The book provides glimpses into the growth and practice of nationalist consciousness under Gandhi’s leadership in the city. It details Gandhi’s activism as he inspired people to think afresh about the British rule and question the then prevailing injustice. It also brings alive episodes of national and local relevance as it paints vivid descriptions of Gandhi’s non violent struggle, bonfires of foreign cloth, the Quit India Movement, birth of the khadi bhandars, fundraising activities for Harijans along side the freedom struggle and massive support from the merchant and business communities of the city. Though Gandhi cared little for cinema and art, the literature, films and music of the times reflected and remained committed to his call for freedom and patriotism. Through the details of Gandhi’s public meetings on the roads, by lanes, market places and amidst British built Gothic structures, the book explains the special relationship that the city and the leader shared in the making of the history of nationalism. Places such as Kalbadevi, Vile Parle, Wadala, Giragum, Parel, Lower Parel, Crawford Market Square, Grant Road Abdul Rehman Street, Chawls Maidans Hornimon Circle and education institutions such as Wilson College, theatre houses(to name a few) come alive as sites negotiating with aspiration of Gandhis swaraj. Thus, one gains an understanding of the cultural transformations in the city by examining its physical and non physical public spheres through a linear historical perspective. It also gives an insight who its agents were, from legal luminaries like Justice Ranade,, BadruddinTayabji, Sir Pherozeshah Mehta, to Parsi philanthropists and visionaries, Student unions,labour unions, Merchant Associations, Christian missionaries, educationists and freedom fighters. It explains the ability of the city to accommodate varying functions of different groups that inhabited it and made it a heterogenous space. Almost every area of Bombay has been addressed and small details of almost every corner of Bombay as having a story of its rendezvous with Gandhi’s activism(especially accounts of small shops and households responding to Gandhi’s call for swadeshi and swaraj) explains not only Gandhi’s mass appeal at grass root level but also the city’s unique involvement in the struggle for independence.

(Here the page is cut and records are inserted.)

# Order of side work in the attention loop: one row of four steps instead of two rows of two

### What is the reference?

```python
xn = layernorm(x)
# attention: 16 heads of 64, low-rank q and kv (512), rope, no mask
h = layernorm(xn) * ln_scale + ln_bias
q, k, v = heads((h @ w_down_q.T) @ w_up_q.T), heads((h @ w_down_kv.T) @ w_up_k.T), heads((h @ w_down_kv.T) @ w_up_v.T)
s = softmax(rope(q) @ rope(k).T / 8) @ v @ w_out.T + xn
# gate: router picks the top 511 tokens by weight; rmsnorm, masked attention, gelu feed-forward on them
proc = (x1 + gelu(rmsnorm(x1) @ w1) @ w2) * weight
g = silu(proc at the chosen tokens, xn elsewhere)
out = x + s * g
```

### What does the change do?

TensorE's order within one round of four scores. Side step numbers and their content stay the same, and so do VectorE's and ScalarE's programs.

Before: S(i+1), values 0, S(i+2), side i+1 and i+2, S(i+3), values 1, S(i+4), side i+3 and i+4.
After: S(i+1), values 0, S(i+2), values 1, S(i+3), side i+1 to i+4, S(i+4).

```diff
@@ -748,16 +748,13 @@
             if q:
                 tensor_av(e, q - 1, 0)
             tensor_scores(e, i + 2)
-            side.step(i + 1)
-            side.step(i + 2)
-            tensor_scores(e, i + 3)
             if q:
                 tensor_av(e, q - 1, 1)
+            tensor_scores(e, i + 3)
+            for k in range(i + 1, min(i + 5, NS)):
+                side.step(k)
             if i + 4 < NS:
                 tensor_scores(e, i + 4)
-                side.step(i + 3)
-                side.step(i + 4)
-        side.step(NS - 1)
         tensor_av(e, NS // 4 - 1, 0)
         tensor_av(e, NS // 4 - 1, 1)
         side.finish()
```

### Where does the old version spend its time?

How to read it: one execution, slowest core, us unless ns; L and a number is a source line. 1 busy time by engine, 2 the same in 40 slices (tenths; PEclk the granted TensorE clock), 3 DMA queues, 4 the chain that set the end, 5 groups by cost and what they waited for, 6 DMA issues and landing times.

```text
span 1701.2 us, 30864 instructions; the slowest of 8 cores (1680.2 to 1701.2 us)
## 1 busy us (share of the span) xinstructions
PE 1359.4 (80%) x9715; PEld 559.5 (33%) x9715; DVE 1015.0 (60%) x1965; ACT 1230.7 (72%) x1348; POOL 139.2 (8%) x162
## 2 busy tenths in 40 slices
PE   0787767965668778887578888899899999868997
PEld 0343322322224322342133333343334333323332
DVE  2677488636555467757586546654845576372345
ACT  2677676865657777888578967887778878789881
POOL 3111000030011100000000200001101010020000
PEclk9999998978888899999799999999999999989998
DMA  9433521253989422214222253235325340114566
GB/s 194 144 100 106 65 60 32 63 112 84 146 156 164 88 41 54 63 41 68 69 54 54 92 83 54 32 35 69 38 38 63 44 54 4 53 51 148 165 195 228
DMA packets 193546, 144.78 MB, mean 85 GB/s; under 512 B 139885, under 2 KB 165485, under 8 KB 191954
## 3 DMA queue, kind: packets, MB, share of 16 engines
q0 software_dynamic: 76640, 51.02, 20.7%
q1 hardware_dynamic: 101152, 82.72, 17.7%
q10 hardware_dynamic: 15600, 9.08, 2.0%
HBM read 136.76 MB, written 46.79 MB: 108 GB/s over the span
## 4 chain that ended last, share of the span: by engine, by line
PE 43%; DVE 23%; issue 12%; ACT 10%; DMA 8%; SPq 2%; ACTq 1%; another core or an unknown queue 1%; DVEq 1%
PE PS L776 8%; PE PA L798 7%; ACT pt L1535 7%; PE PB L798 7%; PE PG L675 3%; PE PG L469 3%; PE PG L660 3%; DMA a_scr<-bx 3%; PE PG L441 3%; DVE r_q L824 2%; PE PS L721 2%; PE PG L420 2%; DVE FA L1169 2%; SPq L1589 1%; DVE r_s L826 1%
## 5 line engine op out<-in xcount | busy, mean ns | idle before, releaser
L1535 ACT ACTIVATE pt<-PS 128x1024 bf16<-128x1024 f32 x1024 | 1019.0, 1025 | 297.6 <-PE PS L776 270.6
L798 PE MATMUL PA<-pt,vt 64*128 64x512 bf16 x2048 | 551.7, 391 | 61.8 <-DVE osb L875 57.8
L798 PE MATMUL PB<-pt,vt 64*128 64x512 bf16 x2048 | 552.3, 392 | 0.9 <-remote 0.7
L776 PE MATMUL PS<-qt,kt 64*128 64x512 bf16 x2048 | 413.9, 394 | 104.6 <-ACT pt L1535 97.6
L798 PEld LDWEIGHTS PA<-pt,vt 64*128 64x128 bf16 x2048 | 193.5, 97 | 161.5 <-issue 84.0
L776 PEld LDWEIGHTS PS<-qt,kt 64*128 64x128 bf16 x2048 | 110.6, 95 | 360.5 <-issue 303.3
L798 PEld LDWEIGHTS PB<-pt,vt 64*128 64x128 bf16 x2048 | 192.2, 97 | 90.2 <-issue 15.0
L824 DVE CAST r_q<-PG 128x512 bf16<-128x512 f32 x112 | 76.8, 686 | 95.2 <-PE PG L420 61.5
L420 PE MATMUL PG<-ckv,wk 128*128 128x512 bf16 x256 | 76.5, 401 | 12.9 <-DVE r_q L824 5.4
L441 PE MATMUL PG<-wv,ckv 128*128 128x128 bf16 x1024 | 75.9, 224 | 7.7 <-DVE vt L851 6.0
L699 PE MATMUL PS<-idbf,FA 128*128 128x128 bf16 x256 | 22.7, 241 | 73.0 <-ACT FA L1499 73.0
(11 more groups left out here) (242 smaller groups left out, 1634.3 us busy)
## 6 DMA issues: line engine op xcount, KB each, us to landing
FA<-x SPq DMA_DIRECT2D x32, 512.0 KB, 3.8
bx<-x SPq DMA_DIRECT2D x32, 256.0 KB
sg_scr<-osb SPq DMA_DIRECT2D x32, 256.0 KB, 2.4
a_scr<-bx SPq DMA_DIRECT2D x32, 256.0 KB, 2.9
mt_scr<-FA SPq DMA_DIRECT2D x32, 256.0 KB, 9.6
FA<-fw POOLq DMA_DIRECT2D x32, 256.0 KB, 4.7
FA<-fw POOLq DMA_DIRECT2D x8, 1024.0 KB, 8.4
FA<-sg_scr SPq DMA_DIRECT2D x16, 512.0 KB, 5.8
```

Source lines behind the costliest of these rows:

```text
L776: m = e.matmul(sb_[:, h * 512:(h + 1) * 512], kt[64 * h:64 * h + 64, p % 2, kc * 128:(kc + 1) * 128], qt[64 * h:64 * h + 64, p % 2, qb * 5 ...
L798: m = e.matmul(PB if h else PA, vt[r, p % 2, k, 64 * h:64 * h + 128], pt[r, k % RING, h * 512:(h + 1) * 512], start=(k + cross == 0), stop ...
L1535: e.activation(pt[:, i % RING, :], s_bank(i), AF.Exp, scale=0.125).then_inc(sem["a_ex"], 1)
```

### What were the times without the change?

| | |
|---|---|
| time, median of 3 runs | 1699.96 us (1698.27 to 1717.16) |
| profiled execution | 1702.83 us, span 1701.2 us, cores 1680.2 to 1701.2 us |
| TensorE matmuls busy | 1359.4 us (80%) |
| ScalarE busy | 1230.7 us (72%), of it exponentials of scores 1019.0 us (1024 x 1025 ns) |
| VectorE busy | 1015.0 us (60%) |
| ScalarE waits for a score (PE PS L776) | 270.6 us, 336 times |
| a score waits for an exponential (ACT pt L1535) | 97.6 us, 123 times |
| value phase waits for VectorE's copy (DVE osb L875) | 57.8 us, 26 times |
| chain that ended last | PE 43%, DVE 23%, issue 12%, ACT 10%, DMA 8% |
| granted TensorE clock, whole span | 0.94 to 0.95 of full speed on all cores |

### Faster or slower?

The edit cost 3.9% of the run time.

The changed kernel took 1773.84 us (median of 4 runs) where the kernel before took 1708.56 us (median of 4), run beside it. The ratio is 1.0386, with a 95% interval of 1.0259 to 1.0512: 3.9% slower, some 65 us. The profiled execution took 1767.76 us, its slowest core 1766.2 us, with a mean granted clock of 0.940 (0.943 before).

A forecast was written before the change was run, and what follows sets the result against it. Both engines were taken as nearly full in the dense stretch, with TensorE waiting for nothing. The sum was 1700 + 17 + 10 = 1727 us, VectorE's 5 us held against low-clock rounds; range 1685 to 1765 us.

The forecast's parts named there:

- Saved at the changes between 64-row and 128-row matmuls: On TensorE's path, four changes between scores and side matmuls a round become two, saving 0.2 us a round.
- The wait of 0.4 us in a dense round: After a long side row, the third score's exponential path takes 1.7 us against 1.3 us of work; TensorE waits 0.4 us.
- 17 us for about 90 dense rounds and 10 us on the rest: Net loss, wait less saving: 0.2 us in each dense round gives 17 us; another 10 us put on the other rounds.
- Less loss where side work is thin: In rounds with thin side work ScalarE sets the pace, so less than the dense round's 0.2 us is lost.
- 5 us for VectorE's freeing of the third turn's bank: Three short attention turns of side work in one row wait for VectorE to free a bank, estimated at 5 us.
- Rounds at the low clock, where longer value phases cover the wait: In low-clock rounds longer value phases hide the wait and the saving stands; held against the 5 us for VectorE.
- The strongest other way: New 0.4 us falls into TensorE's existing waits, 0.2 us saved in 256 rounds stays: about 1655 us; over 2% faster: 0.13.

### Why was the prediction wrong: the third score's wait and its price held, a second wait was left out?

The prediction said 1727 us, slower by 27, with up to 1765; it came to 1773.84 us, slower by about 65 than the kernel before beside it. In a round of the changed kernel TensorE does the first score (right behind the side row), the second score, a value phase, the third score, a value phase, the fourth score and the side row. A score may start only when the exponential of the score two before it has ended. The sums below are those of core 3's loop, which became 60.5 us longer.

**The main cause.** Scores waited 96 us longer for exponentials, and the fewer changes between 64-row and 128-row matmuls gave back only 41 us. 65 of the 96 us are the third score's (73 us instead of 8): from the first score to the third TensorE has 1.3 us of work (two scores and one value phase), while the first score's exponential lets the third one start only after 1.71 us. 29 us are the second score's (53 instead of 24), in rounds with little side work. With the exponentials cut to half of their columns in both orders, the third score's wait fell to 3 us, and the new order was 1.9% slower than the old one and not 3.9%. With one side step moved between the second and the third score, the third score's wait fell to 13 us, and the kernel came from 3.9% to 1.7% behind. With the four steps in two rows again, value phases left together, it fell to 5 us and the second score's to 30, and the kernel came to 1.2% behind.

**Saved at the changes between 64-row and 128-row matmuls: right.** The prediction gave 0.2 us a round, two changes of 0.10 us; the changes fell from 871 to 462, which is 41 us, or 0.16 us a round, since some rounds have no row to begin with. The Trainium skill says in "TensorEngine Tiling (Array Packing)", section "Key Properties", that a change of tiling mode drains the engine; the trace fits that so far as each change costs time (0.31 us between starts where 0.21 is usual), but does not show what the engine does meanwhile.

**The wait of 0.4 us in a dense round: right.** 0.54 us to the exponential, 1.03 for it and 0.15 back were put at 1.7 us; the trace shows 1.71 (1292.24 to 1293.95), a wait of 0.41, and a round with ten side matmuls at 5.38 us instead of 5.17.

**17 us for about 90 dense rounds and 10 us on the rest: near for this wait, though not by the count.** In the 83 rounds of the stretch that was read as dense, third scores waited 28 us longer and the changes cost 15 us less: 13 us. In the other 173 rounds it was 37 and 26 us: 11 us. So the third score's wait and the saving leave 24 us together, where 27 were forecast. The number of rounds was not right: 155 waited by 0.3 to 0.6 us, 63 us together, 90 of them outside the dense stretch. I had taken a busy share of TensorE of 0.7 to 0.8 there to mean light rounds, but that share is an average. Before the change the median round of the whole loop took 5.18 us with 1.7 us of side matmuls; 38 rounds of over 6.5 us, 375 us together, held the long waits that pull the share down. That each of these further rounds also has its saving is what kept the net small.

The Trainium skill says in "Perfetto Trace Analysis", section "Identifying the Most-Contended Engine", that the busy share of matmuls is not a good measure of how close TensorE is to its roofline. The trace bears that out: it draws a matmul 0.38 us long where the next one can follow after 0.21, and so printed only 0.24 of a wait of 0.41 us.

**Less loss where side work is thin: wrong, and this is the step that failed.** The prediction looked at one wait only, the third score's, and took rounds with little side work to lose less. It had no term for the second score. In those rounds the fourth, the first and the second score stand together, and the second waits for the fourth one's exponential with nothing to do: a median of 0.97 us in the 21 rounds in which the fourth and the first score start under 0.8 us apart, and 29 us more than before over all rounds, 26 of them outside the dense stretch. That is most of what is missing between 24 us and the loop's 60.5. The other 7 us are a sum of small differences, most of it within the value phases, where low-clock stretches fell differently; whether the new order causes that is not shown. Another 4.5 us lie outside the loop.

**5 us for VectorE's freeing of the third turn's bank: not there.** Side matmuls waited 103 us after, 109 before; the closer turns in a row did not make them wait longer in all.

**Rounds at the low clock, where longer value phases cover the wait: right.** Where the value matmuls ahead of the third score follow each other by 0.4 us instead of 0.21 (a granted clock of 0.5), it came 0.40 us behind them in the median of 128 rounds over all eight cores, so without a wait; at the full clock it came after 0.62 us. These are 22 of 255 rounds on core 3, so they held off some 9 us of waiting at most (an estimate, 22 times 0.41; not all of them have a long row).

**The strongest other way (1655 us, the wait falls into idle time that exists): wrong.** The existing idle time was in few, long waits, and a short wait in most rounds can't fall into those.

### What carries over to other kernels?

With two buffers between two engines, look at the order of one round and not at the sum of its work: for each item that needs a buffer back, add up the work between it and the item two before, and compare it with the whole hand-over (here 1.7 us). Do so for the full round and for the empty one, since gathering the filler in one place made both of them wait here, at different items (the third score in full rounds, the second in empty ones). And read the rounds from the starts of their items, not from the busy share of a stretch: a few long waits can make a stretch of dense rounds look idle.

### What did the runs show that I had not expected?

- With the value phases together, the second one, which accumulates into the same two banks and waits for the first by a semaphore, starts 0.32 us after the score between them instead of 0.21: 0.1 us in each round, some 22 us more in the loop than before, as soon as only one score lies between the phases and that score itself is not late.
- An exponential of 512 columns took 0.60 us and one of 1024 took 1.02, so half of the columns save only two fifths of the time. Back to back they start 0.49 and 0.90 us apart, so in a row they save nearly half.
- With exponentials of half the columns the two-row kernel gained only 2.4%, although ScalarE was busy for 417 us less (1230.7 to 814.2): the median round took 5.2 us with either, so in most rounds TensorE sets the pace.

Bombay’s unconventional involvement in the freedom struggle and its Gandhian legacy is absent, forgotten, almost deliberately wiped off today as historic spaces such as maidans have become spaces for more “useful” activities such as private cricket coaching! Diminishing open spaces, strong capitalist forces replacing local markets and mills with commercial mall culture, advent of multiplex culture, politics of regionalism, vertical growth of city and communal diharmony are few instances of power hegemonies that have destroyed the revolutionary and critical spirit of the city. As one reads the book one can also feels a sense of loss as the descriptions seem mere nostalgia and show little resemblances to the spaces as they exist today; as Mumbai. True to its claim, it offers nothing more than descriptions, there is no critical analysis, yet it opens the opportunity to dig out the both Gandhi’s and city’s variegated temporalities and critical lineages, in order to construct both Gandhi’s and the city’s obfuscated political and philosophical history.